* _TASK REQUIREMENTS_
Scan the records beneath this line for the line holding "stood ahead of it." and the line holding "4.0 us to it.", then transcribe exactly those two and all lines between.

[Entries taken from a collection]
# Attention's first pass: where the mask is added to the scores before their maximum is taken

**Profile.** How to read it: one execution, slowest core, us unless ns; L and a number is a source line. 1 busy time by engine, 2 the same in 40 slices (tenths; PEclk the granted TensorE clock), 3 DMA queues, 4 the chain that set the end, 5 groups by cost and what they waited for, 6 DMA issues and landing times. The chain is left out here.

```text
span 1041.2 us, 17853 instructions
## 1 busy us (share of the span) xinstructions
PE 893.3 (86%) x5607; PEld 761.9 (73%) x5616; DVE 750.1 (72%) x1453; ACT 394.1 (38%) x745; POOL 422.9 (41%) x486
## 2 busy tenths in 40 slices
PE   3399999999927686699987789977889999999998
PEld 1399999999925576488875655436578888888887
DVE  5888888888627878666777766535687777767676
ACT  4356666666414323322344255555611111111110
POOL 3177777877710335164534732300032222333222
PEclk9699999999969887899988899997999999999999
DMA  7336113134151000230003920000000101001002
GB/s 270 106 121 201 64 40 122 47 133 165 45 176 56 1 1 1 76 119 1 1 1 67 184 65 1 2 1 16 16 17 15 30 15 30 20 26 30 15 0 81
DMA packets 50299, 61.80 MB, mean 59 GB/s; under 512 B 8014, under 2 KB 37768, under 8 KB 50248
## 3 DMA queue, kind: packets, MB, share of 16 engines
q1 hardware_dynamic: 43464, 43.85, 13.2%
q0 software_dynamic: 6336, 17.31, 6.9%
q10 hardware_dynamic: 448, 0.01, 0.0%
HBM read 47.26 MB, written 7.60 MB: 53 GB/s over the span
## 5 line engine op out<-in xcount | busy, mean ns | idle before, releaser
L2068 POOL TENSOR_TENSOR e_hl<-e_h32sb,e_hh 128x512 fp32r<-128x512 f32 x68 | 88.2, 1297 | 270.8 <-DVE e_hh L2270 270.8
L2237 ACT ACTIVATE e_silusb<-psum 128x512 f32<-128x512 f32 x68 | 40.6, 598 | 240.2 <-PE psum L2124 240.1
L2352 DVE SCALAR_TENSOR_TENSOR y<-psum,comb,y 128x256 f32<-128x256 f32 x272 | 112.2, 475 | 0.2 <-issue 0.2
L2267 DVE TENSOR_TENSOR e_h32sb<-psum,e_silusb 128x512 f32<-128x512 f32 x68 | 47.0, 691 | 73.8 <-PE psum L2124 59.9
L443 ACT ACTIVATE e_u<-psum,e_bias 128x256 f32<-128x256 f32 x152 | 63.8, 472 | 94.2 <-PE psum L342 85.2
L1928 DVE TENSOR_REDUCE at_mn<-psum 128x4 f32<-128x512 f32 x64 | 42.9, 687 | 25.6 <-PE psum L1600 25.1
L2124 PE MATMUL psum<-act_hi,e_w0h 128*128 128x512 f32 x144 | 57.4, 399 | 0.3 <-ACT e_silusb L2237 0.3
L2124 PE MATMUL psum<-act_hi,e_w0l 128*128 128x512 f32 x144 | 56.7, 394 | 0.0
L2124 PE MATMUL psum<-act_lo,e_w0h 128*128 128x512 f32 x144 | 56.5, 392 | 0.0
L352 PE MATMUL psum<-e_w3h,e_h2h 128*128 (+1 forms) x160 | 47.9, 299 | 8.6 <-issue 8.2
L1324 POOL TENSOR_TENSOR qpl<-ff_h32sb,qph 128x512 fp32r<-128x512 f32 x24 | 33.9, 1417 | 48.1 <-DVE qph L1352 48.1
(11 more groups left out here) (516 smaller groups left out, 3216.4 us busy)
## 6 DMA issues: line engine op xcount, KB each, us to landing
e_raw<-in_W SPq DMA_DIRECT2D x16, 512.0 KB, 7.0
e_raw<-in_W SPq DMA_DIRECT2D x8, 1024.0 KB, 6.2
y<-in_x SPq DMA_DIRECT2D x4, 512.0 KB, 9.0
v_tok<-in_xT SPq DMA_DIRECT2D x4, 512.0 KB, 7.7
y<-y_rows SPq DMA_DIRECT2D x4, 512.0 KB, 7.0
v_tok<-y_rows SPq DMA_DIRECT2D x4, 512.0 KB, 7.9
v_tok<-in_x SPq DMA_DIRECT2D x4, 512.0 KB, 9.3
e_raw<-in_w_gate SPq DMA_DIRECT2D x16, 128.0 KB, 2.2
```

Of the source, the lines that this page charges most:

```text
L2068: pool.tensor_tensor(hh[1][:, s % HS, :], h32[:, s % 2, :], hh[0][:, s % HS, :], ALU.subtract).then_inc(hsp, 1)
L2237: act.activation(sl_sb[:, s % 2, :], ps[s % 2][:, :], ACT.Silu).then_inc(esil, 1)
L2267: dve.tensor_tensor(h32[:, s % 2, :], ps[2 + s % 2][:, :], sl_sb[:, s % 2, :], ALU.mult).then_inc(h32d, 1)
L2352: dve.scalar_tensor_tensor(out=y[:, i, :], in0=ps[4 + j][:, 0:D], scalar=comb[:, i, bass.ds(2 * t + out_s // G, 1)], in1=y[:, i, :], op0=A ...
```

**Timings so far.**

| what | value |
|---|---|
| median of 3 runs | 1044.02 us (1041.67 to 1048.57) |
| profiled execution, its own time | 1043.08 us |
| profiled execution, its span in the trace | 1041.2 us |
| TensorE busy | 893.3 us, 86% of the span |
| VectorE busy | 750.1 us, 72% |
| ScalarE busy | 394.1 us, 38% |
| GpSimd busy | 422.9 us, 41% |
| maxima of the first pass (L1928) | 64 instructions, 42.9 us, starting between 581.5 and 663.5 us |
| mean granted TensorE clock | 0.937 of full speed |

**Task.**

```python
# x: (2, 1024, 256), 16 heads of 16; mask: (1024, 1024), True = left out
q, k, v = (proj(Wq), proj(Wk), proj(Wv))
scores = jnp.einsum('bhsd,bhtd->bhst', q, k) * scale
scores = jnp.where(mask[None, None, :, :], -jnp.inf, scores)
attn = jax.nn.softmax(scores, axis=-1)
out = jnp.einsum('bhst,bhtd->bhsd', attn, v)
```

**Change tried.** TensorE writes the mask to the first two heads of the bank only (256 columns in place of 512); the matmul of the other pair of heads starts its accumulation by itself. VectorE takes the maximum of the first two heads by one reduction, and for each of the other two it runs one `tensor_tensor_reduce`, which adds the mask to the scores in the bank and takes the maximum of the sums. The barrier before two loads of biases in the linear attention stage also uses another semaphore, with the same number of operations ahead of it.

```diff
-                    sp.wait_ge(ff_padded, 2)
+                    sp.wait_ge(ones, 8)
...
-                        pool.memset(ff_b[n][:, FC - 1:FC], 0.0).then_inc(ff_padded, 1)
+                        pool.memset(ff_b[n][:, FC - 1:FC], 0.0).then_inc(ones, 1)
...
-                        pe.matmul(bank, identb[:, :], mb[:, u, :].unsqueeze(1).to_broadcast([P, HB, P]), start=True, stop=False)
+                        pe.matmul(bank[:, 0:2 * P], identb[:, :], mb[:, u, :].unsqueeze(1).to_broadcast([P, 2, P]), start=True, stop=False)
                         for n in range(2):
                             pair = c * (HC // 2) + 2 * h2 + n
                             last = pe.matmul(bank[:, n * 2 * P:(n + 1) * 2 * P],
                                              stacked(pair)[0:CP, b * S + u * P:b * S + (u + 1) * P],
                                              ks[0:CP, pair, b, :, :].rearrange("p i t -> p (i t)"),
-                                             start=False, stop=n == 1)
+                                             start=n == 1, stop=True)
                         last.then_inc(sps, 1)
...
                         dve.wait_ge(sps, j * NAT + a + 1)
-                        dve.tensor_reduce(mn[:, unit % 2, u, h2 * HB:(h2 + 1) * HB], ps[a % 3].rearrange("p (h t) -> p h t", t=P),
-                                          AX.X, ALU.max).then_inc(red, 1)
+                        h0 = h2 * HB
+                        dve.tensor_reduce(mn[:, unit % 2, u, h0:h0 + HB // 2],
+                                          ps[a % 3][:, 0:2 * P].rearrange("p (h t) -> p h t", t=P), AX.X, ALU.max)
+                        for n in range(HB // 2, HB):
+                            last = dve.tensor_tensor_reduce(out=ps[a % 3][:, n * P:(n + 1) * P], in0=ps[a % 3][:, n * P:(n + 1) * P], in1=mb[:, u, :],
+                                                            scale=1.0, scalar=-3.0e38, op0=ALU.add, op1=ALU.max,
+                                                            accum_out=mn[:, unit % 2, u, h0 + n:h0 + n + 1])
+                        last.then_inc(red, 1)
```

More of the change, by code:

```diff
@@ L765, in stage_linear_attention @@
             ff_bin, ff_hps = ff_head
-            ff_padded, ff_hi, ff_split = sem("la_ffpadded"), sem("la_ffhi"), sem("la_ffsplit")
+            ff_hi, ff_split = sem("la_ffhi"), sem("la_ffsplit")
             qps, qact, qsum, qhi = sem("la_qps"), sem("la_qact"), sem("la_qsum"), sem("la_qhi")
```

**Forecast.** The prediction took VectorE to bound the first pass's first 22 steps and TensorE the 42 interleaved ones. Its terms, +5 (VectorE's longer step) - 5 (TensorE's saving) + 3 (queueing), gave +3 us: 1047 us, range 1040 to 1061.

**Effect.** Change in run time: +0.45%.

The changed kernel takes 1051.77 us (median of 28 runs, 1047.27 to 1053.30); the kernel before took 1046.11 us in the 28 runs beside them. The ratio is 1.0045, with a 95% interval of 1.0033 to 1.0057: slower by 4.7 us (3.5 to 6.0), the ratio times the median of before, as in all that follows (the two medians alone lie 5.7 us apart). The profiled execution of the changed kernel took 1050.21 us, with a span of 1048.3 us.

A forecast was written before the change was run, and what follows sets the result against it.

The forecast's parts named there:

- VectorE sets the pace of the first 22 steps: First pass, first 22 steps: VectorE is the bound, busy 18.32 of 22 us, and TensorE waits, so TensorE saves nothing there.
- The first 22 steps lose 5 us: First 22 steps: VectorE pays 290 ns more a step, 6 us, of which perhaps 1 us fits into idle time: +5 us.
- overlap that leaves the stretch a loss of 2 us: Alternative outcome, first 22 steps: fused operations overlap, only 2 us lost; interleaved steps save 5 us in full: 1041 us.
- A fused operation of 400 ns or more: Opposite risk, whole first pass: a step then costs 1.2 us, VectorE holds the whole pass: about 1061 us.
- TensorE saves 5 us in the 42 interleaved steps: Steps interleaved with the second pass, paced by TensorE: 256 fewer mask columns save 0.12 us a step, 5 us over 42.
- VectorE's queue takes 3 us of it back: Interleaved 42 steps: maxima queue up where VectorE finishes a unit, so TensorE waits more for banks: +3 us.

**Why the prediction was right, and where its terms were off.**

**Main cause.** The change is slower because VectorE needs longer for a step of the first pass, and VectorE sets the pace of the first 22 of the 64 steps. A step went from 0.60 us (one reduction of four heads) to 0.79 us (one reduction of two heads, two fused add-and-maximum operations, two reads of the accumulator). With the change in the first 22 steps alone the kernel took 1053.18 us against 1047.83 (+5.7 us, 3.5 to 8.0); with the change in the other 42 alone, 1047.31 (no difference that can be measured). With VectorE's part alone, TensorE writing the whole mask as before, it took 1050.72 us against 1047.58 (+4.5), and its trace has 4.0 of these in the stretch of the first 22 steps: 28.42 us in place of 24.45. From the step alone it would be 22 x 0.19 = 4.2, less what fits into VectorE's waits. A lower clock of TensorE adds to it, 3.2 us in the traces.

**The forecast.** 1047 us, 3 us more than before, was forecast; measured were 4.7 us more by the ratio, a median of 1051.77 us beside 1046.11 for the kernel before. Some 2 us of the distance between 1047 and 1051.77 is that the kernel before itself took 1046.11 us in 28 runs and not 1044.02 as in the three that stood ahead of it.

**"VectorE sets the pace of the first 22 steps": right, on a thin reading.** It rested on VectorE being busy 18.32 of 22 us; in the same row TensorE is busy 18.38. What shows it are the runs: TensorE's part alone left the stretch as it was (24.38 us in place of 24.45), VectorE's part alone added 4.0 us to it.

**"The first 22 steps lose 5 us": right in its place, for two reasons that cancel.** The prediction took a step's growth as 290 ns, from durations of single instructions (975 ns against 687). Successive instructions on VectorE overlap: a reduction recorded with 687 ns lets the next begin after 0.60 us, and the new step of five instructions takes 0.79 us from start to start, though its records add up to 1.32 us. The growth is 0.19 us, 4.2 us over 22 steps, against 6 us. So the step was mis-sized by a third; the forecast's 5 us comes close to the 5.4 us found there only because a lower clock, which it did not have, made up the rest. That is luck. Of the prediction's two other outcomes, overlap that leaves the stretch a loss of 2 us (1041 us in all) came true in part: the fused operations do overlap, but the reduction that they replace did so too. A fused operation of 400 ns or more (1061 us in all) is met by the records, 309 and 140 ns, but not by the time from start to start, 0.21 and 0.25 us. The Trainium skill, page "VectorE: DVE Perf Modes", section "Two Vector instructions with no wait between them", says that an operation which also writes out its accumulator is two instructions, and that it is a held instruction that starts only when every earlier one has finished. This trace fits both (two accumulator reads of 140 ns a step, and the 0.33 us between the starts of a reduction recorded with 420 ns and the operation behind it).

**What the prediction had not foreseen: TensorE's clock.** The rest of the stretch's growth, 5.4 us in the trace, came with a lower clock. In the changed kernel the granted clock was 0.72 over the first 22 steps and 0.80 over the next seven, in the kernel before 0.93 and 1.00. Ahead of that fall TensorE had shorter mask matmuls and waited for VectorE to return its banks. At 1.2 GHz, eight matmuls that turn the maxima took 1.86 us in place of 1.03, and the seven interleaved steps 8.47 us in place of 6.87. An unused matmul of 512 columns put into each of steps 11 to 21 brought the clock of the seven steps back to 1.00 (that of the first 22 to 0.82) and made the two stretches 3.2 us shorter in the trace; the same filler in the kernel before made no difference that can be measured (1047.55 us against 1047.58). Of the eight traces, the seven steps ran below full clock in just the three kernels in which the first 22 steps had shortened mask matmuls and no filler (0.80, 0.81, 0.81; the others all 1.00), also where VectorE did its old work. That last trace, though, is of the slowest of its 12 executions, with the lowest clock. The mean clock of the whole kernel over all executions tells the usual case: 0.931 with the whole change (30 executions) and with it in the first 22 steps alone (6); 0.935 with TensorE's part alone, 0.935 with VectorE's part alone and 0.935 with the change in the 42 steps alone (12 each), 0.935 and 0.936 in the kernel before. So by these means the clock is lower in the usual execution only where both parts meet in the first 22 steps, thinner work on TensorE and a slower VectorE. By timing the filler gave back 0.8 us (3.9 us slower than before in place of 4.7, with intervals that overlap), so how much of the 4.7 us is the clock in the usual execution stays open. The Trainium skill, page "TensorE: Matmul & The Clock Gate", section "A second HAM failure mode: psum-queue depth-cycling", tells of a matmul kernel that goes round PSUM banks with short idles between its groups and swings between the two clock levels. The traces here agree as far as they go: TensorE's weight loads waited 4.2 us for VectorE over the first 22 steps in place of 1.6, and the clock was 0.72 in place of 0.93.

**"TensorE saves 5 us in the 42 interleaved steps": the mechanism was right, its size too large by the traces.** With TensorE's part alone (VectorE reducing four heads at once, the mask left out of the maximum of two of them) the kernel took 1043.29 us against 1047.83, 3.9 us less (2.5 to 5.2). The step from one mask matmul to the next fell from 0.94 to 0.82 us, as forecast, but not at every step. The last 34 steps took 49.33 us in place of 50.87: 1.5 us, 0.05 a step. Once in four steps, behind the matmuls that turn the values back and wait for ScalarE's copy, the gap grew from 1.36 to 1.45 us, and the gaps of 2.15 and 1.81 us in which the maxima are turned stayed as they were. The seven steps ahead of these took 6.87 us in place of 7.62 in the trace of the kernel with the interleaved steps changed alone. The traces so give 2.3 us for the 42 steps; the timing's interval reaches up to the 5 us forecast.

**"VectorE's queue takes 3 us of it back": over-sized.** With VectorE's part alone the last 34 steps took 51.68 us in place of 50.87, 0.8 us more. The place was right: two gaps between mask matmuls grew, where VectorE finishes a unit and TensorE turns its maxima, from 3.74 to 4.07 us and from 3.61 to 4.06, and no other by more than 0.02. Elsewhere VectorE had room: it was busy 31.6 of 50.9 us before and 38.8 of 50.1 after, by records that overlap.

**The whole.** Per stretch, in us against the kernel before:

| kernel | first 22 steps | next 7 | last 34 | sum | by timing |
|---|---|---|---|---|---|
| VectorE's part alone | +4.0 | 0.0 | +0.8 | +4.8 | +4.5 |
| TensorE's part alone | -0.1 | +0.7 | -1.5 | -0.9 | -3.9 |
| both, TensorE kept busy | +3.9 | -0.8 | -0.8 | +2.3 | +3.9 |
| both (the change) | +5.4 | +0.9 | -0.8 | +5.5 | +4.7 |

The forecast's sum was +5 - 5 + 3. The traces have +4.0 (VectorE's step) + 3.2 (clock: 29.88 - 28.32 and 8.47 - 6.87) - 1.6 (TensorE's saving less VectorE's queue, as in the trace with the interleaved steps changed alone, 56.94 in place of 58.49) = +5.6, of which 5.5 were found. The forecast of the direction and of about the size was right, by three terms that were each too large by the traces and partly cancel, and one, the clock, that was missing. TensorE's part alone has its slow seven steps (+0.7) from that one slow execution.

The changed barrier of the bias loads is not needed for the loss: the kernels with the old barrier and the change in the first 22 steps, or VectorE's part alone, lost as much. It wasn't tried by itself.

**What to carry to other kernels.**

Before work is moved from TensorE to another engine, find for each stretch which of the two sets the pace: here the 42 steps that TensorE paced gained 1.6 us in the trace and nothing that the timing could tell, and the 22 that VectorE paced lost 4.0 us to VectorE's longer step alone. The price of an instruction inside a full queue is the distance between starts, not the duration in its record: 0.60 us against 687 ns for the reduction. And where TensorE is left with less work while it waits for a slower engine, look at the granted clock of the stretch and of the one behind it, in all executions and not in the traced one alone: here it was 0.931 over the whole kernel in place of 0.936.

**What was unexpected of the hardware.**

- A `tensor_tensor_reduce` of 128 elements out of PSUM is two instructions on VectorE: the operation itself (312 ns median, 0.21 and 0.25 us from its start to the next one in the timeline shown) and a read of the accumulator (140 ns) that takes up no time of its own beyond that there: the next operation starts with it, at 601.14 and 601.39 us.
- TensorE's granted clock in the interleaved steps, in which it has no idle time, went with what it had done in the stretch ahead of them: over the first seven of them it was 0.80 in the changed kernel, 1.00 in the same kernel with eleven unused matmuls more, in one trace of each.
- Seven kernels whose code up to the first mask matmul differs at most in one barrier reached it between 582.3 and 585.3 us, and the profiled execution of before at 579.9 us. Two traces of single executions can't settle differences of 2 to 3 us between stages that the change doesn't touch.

* _SOLVED PROBLEM_
**The forecast.** 1047 us, 3 us more than before, was forecast; measured were 4.7 us more by the ratio, a median of 1051.77 us beside 1046.11 for the kernel before. Some 2 us of the distance between 1047 and 1051.77 is that the kernel before itself took 1046.11 us in 28 runs and not 1044.02 as in the three that stood ahead of it.

**"VectorE sets the pace of the first 22 steps": right, on a thin reading.** It rested on VectorE being busy 18.32 of 22 us; in the same row TensorE is busy 18.38. What shows it are the runs: TensorE's part alone left the stretch as it was (24.38 us in place of 24.45), VectorE's part alone added 4.0 us to it.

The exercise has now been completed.